Ontario Lawmaker Behind Newly Passed Anti-BDS Motion: Global Movement Should Be Banned on Campus, Like KKK, Other Hate Groups
The Canadian lawmaker behind a newly passed motion opposing the anti-Israel Boycott, Divestment and Sanctions (BDS) campaign said the movement should be barred from operating on college campuses, just like the KKK and other hate groups, CJN News reported, ahead of the vote on Thursday.
According to Progressive Conservative Member of Provincial Parliament (MPP) for Thornhill Gila Martow — who introduced the Standing Firm Against Intolerance motion to the Ontario legislature — college students:
incur hostility and see demonstrations that demonize the Jewish community and Israel. That affects their psychological well-being and makes it difficult for them to continue their studies. We would not be here supporting the Ku Klux Klan on our campuses, so why are we allowing [the] BDS movement and other anti-Jewish and anti-Israel organizations to have demonstrations and use our campuses, which are taxpayer-funded?
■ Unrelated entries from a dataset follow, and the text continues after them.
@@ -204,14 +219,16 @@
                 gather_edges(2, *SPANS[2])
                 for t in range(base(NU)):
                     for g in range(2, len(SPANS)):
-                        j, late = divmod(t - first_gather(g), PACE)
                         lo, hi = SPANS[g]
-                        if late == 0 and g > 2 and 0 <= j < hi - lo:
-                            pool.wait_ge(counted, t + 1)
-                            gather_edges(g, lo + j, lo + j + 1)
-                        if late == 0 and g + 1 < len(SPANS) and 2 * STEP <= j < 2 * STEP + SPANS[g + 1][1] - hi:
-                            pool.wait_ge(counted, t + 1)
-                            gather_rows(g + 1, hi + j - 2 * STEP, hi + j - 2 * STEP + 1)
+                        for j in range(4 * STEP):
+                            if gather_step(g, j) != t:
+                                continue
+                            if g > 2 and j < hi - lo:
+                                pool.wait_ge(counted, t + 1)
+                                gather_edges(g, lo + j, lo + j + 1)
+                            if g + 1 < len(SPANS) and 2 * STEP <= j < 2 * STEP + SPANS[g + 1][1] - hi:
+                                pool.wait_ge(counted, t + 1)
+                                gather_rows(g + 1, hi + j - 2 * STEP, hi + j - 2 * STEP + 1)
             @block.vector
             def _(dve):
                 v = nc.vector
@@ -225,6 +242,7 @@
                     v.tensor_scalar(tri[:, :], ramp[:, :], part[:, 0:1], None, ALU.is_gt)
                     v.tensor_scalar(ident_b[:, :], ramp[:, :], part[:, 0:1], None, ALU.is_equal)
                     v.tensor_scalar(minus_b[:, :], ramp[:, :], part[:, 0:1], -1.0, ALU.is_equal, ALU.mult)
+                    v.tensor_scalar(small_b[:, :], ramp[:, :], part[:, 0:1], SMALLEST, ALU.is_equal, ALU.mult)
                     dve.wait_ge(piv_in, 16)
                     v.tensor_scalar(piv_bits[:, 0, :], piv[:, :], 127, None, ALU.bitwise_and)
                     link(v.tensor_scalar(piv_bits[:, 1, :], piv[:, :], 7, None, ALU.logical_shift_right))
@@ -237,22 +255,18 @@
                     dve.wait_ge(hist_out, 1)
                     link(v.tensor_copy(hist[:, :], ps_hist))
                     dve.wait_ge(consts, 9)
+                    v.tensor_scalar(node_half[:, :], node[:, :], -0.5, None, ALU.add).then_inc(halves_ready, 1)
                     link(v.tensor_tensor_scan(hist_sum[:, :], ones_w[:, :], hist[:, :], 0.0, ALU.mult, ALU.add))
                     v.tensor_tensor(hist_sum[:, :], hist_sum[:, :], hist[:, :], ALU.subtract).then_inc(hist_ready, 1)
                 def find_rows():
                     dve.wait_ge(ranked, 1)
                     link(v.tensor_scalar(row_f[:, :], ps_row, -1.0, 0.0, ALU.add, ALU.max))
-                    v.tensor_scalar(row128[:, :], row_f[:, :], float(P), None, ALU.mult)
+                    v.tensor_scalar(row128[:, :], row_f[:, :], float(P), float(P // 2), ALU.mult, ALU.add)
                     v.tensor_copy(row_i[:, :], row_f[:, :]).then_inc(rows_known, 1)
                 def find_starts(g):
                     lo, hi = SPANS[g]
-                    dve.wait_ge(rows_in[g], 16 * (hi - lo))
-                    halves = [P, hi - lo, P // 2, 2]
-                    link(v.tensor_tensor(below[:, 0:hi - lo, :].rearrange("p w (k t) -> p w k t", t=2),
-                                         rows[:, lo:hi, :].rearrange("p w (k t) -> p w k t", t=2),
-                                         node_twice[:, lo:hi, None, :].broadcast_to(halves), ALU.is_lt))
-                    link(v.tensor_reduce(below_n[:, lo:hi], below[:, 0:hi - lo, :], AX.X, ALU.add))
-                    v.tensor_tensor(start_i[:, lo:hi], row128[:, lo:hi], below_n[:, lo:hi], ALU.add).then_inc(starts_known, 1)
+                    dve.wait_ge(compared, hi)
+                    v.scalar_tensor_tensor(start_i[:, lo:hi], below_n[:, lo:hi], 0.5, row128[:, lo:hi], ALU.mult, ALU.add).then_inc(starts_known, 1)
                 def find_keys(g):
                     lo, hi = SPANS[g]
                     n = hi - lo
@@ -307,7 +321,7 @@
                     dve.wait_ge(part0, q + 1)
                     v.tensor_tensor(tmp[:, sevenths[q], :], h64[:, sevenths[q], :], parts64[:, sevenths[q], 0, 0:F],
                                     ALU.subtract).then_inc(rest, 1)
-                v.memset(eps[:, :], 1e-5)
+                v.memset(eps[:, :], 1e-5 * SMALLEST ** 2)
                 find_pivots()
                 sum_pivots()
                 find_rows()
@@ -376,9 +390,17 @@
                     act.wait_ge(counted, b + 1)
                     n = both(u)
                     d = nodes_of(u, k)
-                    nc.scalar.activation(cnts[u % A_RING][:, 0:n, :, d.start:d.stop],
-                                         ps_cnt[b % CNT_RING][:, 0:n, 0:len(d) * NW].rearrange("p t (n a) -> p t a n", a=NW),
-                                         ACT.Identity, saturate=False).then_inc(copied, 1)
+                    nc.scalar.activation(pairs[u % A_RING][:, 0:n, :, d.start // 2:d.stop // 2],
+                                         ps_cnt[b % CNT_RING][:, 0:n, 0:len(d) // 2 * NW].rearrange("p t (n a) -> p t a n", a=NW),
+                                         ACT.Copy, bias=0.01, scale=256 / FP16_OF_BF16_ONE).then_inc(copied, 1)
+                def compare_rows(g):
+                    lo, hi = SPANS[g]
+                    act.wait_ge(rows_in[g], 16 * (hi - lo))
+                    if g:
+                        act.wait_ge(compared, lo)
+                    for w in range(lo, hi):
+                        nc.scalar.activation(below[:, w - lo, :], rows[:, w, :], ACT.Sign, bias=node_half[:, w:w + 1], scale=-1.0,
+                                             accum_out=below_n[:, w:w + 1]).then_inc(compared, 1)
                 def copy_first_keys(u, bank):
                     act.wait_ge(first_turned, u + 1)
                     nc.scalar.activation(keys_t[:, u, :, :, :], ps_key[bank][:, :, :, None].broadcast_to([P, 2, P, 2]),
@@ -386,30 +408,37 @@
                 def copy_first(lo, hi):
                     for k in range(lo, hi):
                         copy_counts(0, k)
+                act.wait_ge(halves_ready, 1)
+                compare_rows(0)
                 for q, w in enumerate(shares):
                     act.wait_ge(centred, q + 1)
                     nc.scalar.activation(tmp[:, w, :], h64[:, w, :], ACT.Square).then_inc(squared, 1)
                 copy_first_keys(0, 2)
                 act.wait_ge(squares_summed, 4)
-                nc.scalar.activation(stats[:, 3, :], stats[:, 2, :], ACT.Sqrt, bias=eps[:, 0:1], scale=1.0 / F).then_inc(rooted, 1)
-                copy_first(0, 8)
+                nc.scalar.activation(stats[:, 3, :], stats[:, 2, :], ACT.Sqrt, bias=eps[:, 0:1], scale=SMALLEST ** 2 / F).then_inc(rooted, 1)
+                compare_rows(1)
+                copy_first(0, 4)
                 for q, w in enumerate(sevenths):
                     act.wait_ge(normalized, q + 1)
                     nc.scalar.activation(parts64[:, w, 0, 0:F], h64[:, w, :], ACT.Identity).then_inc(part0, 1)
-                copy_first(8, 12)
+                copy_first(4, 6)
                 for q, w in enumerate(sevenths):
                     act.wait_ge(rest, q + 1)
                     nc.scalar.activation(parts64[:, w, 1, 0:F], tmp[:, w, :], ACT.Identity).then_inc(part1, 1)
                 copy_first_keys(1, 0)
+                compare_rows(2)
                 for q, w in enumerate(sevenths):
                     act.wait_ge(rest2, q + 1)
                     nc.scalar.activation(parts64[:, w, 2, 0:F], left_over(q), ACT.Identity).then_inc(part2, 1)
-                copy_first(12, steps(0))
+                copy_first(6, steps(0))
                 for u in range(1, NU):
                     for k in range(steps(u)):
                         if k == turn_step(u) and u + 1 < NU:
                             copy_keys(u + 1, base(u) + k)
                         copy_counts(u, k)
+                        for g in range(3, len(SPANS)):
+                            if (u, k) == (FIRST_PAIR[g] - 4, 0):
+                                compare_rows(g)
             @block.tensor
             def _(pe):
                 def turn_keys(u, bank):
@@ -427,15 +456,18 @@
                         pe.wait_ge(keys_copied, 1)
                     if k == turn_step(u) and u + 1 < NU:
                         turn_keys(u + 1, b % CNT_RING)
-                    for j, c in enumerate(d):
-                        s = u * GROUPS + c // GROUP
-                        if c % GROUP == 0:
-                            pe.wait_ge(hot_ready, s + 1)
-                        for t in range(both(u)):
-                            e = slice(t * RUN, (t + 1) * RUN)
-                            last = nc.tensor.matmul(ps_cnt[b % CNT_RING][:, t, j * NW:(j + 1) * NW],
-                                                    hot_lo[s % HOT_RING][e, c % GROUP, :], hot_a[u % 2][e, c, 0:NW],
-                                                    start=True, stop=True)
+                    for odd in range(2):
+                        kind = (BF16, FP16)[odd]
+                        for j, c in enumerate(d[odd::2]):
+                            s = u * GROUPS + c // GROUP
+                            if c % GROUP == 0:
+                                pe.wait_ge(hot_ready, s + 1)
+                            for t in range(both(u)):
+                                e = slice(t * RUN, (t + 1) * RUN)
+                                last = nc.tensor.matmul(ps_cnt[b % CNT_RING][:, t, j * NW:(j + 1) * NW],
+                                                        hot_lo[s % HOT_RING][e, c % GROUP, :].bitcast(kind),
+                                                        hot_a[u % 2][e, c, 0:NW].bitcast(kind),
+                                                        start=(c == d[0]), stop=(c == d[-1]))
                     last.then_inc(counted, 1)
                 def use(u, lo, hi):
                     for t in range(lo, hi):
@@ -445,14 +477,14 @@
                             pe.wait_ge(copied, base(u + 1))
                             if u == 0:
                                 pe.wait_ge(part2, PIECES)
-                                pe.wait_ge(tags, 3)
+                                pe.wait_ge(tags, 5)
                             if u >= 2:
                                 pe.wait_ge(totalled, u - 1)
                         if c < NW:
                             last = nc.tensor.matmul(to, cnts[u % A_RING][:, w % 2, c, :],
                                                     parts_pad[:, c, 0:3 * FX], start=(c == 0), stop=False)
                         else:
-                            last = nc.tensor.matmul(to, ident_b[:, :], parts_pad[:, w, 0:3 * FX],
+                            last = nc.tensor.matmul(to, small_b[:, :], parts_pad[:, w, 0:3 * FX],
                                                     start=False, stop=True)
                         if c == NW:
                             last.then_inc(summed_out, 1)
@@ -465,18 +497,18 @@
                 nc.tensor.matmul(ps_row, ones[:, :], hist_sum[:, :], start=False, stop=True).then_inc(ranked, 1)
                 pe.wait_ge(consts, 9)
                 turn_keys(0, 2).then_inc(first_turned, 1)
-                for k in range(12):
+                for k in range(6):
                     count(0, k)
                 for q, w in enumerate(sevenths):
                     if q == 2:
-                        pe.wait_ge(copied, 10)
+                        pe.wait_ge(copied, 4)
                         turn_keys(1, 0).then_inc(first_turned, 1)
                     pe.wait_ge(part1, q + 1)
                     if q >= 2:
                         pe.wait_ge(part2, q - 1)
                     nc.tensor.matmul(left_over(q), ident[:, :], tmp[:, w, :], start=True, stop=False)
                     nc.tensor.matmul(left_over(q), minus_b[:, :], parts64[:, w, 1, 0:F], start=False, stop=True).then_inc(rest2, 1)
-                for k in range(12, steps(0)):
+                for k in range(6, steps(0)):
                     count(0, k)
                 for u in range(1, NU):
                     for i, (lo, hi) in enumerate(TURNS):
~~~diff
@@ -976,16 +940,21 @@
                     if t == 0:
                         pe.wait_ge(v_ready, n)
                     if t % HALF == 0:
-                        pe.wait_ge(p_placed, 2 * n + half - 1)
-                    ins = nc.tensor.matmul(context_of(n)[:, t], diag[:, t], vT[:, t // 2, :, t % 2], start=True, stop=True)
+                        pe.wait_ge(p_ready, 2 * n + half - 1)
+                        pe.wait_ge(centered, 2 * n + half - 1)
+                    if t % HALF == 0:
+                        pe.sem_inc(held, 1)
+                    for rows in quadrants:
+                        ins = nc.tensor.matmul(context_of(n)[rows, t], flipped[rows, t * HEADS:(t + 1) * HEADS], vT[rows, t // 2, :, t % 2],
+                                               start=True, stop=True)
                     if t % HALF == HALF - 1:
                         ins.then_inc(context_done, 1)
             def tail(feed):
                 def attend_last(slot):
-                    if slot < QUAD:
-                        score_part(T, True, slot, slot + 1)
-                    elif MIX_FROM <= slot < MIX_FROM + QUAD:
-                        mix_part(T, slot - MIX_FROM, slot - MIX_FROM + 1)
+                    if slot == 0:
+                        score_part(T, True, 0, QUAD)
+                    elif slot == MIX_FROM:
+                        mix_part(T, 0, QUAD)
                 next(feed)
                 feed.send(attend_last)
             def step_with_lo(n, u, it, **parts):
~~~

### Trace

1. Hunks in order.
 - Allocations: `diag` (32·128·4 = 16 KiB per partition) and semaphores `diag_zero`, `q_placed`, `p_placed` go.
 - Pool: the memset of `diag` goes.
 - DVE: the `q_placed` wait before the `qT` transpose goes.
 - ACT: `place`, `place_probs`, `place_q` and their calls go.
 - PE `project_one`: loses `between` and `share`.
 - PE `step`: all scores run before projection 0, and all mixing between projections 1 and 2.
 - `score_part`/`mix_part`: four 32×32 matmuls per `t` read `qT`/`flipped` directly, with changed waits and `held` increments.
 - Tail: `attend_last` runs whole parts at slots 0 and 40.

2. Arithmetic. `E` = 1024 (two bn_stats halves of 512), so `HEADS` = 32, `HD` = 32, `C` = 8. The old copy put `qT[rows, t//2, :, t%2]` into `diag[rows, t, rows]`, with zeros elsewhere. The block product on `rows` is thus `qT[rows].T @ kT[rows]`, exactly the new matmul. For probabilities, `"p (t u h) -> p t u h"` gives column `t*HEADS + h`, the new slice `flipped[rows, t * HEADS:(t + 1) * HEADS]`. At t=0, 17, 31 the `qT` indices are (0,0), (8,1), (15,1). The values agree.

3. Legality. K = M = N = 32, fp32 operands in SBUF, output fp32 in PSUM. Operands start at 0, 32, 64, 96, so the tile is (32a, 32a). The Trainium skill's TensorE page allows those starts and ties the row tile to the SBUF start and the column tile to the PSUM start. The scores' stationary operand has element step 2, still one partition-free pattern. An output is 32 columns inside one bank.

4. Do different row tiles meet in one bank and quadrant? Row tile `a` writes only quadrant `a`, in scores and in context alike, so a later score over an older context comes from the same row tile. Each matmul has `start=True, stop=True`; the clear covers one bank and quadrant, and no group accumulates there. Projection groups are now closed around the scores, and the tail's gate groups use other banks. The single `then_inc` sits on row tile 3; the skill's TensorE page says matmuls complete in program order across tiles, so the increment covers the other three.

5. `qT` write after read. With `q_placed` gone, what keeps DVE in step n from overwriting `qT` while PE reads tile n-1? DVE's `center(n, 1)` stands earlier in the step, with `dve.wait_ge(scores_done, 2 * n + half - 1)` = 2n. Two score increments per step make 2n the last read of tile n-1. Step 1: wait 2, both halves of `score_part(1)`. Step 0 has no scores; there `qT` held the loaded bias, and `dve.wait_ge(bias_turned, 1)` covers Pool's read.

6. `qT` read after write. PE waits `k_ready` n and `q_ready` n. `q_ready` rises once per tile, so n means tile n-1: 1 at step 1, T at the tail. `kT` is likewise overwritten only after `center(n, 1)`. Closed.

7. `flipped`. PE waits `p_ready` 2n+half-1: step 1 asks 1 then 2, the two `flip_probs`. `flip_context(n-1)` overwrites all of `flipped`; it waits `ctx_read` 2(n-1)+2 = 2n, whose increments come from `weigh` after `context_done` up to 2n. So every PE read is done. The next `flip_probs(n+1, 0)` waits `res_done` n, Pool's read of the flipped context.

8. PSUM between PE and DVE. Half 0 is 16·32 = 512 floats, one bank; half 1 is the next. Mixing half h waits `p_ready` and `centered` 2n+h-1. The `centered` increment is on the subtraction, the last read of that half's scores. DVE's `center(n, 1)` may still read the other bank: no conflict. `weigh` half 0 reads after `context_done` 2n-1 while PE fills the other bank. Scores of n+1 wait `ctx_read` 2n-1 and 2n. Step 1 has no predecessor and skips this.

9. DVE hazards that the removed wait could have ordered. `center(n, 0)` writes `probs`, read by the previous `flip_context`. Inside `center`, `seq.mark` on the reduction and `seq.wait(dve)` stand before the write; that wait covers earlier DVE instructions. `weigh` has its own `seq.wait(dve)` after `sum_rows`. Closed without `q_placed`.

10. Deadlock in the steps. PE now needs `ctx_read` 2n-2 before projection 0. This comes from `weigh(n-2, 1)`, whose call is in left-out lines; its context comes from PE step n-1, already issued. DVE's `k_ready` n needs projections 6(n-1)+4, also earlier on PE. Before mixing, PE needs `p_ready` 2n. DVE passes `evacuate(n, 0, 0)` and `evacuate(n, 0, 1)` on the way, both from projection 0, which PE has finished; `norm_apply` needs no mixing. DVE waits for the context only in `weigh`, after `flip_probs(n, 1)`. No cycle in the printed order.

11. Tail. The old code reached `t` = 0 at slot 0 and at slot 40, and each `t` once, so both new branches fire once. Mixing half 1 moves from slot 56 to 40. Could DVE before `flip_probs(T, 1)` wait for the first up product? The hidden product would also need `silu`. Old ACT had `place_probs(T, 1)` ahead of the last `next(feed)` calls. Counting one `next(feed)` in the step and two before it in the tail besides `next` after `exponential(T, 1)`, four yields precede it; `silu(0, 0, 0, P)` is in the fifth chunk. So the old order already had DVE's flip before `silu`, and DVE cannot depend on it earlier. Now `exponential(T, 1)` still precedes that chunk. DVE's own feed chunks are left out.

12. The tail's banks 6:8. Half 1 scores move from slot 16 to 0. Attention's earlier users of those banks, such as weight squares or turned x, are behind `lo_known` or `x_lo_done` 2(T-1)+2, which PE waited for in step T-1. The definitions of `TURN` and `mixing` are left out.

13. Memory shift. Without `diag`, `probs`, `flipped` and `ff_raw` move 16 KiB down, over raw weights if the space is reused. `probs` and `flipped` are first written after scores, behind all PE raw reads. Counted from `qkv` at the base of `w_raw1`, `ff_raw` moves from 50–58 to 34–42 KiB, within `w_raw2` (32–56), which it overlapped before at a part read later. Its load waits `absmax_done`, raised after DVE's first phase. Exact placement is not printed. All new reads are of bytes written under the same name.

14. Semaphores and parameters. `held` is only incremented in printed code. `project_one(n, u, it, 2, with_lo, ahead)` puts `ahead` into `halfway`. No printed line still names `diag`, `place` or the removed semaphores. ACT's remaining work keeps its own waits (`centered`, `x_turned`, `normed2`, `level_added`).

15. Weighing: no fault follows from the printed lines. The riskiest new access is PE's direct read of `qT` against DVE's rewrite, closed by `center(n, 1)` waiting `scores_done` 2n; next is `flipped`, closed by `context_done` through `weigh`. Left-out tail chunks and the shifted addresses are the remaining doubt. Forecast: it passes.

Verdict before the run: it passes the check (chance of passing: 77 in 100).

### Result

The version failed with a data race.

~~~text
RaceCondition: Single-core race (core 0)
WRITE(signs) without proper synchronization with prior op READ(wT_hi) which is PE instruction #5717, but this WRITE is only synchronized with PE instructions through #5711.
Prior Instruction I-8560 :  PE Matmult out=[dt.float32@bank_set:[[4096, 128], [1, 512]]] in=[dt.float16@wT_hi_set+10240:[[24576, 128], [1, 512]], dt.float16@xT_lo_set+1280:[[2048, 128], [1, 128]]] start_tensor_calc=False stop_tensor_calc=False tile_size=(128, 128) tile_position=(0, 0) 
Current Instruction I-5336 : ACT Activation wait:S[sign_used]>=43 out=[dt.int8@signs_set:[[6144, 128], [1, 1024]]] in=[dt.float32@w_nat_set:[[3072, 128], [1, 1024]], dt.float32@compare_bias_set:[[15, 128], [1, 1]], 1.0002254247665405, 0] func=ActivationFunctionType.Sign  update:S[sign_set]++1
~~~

Related coverageJuly 27, 2017 4:07 pm
The BDS movement, she said, is “actually not just boycotting Israel,” but “boycotting voices. It’s telling people, ‘You can’t support Israel.’ It’s telling people, ‘You cannot do advocacy work on campuses.’”
The anti-BDS motion — which was passed by a vote of 49:5, with some half of the 107 members of the Ontario legislature absent — comes six months after a proposed law calling on the province to cut ties with companies that support BDS was defeated, the report said.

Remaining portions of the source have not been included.